As early as the 1860s, the inspector of the North German Mission , Franz Michael Zahn , campaigned for the use of the Ewe language and the independence of the Ewe Church in what is now Ghana . As early as the 1890s, the North German Mission promoted the Ewe culture by giving preference to the Ewe language over the colonial German language in the mission schools. The mission also tried to preserve the traditional local structures. This attitude was shaped not least by the mission inspector Franz Michael Zahn, who was critical of the colonialism and who was head of the mission until 1900. After the division of the former German colony of Togo after the end of the First World War , it was the promotion and maintenance of local structures that helped the Christian community in the former German colony to merge as the "Evangelical Ewe Church".

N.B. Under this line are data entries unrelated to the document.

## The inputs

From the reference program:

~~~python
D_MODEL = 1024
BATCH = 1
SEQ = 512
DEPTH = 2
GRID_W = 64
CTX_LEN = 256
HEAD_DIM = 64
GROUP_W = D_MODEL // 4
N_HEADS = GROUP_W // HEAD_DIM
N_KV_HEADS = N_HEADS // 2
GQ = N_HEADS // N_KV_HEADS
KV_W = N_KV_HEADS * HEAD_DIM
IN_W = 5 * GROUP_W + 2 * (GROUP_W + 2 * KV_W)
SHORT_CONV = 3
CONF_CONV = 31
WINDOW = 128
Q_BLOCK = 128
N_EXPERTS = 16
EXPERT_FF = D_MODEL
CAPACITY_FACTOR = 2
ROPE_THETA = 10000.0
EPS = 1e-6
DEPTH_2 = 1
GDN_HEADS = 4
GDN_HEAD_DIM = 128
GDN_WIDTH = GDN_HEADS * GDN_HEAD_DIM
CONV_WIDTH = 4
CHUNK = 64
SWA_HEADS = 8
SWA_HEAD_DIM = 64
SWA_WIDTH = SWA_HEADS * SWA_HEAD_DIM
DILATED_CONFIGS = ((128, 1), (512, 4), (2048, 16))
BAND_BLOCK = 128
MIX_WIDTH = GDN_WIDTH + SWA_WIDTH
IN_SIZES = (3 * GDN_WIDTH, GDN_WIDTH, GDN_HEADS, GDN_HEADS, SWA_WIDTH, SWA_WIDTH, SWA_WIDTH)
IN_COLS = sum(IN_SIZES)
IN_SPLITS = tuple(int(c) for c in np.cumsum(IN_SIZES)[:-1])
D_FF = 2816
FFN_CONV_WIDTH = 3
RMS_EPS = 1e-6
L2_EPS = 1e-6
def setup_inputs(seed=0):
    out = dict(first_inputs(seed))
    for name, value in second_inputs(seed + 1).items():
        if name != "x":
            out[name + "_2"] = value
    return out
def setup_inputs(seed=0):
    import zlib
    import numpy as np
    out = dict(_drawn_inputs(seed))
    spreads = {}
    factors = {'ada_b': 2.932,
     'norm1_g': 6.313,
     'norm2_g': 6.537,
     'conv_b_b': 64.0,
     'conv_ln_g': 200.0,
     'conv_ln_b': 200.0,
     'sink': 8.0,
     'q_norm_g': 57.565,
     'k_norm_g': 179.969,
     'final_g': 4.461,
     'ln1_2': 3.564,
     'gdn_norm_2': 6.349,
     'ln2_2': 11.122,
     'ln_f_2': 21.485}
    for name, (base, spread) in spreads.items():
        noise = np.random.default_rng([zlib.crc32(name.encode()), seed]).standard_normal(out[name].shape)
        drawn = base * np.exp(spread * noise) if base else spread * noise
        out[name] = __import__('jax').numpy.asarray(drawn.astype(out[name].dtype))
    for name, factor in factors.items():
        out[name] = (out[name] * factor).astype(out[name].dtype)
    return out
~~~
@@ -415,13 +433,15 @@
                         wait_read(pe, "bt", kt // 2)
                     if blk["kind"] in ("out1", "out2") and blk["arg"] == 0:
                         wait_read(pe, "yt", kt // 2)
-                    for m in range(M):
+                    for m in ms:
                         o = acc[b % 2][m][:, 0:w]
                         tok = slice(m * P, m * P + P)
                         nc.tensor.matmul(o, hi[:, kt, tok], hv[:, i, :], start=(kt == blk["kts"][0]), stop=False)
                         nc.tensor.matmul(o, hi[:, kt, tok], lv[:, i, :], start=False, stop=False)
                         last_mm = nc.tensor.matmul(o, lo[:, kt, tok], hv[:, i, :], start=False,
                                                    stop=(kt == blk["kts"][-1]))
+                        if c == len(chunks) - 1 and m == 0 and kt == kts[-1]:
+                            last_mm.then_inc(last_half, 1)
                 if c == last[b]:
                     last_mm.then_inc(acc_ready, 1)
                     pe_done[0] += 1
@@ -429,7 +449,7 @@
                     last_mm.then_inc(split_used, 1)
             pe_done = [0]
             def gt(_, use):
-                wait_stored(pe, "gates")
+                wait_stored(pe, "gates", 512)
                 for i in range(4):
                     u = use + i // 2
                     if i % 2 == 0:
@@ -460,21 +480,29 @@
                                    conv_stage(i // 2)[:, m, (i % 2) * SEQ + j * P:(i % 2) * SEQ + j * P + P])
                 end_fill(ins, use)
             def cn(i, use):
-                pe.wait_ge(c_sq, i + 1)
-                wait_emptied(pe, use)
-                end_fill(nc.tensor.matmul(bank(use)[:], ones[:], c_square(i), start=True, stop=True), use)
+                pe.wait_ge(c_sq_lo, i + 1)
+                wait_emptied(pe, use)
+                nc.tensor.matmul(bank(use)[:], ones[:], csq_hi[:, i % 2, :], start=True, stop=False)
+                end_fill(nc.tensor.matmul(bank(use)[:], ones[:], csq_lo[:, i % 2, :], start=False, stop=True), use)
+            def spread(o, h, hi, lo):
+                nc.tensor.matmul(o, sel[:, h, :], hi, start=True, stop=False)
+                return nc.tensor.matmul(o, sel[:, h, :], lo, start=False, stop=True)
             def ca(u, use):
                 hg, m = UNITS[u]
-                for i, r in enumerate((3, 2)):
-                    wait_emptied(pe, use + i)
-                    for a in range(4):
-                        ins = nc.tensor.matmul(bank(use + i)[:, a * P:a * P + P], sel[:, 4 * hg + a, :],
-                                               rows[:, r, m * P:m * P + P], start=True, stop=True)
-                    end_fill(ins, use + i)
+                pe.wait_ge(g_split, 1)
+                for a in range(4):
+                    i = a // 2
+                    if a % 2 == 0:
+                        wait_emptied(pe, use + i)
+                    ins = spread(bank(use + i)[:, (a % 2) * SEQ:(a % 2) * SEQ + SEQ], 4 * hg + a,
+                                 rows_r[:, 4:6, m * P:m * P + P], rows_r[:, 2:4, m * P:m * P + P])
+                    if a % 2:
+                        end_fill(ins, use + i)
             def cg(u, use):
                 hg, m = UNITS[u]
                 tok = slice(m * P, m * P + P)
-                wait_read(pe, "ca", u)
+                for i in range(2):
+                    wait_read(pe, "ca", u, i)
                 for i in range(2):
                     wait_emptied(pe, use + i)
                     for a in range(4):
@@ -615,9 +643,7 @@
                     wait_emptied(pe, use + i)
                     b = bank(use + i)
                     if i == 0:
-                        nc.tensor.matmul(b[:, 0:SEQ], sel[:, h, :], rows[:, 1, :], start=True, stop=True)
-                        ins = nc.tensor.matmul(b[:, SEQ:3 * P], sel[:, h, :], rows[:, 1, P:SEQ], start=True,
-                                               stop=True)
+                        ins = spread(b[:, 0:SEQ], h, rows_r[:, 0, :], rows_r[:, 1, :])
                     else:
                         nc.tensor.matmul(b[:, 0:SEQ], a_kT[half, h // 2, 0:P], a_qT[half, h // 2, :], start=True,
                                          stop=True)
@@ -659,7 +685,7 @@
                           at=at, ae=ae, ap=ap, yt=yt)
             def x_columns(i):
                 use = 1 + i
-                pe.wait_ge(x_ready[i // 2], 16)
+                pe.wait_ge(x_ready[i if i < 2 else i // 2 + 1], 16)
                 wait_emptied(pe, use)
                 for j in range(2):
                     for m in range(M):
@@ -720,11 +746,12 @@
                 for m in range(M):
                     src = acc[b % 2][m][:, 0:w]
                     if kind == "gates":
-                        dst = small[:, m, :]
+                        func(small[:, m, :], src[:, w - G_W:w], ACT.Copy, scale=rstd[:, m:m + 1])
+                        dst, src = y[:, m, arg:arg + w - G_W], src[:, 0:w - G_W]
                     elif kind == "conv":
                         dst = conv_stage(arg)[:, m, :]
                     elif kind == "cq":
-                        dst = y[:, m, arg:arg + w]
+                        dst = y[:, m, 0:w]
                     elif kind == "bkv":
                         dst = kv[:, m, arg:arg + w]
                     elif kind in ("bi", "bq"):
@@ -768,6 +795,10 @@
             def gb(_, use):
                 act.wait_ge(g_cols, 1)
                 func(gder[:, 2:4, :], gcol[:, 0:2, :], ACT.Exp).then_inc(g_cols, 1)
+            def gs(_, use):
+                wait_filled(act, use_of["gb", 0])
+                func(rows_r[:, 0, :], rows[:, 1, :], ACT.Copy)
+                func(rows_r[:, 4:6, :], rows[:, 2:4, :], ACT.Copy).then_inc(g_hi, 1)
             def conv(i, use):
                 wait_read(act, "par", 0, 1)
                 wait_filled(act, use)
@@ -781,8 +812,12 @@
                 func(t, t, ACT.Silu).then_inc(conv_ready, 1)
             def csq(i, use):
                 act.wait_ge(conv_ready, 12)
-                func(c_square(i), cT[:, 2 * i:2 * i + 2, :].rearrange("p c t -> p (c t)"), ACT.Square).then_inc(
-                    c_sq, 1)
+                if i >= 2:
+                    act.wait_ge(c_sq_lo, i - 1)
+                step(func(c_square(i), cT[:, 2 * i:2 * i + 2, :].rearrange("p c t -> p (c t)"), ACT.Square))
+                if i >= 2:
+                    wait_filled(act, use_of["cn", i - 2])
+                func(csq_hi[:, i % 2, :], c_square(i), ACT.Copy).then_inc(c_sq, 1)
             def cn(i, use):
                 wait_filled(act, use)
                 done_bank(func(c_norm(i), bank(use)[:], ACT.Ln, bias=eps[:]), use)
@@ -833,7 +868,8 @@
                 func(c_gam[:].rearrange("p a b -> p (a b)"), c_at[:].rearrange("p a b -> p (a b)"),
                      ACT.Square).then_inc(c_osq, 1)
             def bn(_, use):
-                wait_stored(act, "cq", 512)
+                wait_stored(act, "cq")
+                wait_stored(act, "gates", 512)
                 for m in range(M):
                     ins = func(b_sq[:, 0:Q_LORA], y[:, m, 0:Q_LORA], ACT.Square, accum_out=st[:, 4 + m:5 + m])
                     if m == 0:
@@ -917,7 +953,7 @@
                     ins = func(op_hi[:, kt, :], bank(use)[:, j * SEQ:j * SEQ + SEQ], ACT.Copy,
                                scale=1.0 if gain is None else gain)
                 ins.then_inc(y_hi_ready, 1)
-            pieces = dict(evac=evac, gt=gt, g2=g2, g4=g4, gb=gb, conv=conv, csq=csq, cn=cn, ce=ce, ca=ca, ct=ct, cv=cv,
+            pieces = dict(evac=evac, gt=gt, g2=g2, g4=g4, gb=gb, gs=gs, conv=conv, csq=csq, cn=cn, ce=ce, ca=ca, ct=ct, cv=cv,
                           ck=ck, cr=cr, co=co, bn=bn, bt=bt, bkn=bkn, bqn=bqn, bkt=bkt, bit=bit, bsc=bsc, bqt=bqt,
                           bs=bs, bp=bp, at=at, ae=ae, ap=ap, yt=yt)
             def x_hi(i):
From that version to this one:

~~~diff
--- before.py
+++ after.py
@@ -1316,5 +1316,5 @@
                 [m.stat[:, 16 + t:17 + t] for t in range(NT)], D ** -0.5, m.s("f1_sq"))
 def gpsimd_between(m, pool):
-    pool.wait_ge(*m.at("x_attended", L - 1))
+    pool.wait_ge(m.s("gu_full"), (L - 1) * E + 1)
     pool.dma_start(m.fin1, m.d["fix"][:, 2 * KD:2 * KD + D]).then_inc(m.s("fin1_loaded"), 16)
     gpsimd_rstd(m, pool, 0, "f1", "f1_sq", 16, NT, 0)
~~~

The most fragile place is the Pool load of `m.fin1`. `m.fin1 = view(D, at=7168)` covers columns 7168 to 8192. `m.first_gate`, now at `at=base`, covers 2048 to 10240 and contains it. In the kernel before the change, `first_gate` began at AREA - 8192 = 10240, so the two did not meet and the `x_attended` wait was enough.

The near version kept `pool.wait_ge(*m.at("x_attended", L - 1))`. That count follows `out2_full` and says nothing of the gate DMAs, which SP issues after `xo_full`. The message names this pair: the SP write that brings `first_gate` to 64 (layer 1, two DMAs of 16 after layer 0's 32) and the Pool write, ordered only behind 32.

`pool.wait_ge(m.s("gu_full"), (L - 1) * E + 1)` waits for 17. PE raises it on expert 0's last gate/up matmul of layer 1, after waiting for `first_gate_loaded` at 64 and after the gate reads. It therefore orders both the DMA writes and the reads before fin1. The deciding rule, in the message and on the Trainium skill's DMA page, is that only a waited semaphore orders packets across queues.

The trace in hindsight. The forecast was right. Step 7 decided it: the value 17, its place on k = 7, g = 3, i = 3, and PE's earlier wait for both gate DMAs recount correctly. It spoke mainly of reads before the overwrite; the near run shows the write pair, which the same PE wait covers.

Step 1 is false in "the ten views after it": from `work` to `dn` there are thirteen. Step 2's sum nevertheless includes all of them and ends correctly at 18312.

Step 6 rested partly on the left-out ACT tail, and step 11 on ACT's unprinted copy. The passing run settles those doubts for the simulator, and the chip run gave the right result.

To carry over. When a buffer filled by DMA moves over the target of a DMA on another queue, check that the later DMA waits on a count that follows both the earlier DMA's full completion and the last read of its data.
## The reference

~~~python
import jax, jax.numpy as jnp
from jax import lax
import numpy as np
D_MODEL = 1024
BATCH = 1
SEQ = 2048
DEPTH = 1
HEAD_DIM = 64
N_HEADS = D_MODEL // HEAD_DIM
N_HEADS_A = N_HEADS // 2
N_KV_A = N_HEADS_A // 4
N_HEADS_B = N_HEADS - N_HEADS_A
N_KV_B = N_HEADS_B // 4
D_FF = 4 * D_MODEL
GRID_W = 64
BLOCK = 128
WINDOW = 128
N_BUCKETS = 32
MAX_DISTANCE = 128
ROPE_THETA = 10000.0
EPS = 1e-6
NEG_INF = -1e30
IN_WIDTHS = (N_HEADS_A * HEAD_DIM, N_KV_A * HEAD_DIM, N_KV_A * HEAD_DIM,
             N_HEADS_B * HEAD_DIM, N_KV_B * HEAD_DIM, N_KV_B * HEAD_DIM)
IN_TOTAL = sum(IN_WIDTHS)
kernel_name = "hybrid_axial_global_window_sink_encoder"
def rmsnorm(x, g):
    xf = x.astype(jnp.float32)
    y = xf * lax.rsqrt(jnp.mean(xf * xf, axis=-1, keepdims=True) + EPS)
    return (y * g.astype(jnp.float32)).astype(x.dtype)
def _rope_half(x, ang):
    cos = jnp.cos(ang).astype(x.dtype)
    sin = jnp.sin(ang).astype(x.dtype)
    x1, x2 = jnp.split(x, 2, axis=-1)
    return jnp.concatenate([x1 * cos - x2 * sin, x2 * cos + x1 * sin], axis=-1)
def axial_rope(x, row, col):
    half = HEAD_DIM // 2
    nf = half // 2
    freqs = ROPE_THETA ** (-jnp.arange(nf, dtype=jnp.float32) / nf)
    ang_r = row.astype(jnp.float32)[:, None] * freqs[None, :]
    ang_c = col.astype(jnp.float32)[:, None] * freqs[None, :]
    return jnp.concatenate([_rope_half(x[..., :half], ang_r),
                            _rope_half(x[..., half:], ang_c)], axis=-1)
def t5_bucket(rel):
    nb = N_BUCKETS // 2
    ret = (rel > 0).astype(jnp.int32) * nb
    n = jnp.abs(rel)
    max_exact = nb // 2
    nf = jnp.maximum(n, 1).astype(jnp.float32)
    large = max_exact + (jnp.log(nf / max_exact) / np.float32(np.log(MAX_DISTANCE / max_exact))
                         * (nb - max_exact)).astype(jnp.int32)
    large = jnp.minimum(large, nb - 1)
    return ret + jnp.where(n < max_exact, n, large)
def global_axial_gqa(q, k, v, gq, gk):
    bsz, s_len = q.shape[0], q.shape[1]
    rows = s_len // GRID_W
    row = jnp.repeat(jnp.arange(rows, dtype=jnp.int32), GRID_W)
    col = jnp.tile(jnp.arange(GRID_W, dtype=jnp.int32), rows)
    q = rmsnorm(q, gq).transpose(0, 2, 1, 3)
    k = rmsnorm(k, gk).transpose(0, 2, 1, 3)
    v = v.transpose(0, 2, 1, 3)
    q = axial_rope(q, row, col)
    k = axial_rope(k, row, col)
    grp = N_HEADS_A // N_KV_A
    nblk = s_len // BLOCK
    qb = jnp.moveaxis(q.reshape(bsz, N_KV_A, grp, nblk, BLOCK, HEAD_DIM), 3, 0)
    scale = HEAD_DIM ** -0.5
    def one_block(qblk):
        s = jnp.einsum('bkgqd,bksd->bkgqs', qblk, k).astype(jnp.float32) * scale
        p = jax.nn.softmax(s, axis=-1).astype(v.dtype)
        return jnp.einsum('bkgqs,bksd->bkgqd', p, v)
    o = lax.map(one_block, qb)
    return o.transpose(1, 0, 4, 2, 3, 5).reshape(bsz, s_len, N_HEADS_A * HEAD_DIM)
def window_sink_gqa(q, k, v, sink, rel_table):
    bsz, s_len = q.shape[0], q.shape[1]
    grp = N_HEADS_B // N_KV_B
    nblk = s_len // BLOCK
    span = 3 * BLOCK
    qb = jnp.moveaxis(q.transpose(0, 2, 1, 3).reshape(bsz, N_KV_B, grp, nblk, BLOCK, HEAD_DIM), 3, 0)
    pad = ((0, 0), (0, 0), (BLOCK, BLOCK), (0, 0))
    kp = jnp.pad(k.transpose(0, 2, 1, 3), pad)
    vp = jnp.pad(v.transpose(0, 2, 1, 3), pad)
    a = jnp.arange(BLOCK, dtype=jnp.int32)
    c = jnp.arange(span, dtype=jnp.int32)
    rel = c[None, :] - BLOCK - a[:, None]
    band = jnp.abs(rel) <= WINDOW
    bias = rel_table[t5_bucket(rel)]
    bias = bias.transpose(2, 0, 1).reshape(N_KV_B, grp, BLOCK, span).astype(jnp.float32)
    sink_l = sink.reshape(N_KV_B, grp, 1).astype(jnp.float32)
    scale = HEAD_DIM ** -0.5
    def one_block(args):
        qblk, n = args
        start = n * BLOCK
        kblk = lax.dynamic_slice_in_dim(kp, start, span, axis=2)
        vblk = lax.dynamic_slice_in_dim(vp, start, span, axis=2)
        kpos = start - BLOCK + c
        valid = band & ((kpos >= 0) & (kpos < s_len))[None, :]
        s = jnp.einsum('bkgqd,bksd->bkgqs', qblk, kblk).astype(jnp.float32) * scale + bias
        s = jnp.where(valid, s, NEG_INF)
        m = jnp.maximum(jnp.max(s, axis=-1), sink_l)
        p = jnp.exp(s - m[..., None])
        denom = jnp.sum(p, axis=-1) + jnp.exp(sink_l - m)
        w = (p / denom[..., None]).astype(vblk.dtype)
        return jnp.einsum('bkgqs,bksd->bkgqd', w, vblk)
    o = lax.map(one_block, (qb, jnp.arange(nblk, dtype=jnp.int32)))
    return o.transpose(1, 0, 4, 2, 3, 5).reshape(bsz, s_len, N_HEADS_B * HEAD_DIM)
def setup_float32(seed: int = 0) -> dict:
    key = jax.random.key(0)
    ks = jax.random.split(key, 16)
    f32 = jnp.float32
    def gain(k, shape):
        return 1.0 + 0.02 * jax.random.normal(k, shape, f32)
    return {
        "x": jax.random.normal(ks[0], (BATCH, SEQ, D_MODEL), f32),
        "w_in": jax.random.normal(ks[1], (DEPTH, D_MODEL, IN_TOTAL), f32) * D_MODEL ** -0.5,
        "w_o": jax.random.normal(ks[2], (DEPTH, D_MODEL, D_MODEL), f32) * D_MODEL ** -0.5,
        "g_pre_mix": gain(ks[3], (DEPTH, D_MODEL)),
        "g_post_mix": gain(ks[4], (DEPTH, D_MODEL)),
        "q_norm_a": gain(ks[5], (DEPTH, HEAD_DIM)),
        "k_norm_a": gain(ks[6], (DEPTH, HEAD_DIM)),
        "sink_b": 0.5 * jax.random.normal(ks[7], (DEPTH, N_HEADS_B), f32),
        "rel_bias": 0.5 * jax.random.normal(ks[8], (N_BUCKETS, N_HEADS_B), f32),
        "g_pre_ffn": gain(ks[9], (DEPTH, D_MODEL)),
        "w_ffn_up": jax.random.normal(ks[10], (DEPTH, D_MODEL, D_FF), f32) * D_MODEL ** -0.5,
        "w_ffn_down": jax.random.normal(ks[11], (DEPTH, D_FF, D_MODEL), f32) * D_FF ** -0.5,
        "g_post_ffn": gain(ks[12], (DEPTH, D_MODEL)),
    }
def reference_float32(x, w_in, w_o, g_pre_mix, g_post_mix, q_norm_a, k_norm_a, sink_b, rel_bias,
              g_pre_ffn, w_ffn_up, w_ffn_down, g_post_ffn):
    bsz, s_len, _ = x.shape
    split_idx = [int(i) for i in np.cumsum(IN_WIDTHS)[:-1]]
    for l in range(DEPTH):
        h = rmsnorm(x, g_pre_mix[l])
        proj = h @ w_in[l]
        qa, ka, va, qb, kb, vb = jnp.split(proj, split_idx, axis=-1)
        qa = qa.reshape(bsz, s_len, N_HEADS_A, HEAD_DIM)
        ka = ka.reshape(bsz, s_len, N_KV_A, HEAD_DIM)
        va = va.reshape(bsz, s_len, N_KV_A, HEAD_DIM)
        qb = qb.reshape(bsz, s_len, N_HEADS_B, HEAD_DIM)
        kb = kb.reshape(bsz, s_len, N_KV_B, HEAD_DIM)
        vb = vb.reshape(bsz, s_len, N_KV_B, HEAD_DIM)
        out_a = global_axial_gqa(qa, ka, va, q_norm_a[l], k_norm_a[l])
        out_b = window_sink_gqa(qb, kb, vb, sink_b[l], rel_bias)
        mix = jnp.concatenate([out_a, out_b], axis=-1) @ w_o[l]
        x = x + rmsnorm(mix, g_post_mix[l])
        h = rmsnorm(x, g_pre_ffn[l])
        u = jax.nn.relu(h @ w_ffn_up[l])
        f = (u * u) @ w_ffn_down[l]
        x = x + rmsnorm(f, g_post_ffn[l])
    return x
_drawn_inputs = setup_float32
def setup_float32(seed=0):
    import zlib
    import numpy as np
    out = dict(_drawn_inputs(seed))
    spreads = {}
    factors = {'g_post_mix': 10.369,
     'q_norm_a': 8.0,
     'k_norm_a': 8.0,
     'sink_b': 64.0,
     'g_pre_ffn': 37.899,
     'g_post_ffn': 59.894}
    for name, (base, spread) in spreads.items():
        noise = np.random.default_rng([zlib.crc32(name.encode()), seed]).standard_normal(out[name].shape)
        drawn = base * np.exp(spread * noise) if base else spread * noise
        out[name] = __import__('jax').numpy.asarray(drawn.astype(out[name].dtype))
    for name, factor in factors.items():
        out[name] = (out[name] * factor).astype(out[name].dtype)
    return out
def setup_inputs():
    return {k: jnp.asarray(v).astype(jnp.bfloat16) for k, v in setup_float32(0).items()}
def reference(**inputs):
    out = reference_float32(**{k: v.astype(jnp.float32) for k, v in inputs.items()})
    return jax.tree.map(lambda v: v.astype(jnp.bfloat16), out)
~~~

After Togo had been divided into a British ( British Togoland ) and a French ( French Togoland ) mandate zone, the local representatives of the mission constituted the Evangelical Ewe Church in May 1922 at the first Synod of Missions in Kpalimé . At the same time it was divided into the Eglise Evangélique Presbytérienne du Togo (EEPT) on the territory of Togo and the EP Church (Evangelical Presbyterian Church) as the Ghanaian part of the church. However, both presented themselves under the common constitution of the "Evangelical Ewe Church", which at that time comprised 11,000 believers. Pastor Robert Kwami was appointed as leader and synodal secretary . Kwami was also the one in 1932, just before the seizure of power of Hitler attended, with 150 presentations in 82 locations in North Germany for attention. This lecture tour, which was accompanied by a racist smear campaign by the National Socialists in Oldenburg , and the so-called Kwami affair caused a sensation not only in Germany, Dutch and English daily newspapers also reported on this prelude to the church struggle .

After the German missionaries had to leave the former German colony in 1921, the British colonial power allowed the North German Mission Society to send staff from 1923 to 1939. The outbreak of World War II again interrupted cooperation with the German missionaries. At this point in time the Church had around 40,000 members in British Togo and around 18,000 in French Togo.

In 1954 the name of the Evangelical Ewe Church was changed to Evangelical Presbyterian Church . The Eglise Evangélique Presbytérienne du Togo (EEPT) currently has around 150,000 members and has 89 pastors. The EP Church (Evangelical Presbyterian Church, Ghana) has around 200,000 believers.

Individual evidence

  1. Who or what is the “Bremen Mission”? ( Memento of the original from February 2, 2016 in the Internet Archive ) Info: The archive link was automatically inserted and not yet checked. Please check the original and archive link according to the instructions and then remove this notice. @1@ 2Template: Webachiv / IABot / zeitgemaess.unsere-mission.de
  2. The Evangelical Presbyterian Church (a short chronology)
  3. Evangelical Presbyterian Church, Ghana  ( page no longer available , search in web archivesInfo: The link was automatically marked as defective. Please check the link according to the instructions and then remove this notice.@1@ 2Template: Dead Link / www.oikoumene.org  

literature

  • M. Schlunt: The Protestant Ewe Church in South Togo . Bremen 1912.
  • August Wilhelm Schreiber: The Evangelical Church in Togo . In: Julius Richter (ed.): The German Evangelical World Mission . 2nd edition, Nuremberg 1941.
  • G. Däuble: Our Protestant Ewe Church . Bremen 1934.
  • G. Däuble: souvenir sheets of an old Ewe missionary in Togo, West Africa. Bremen 1936.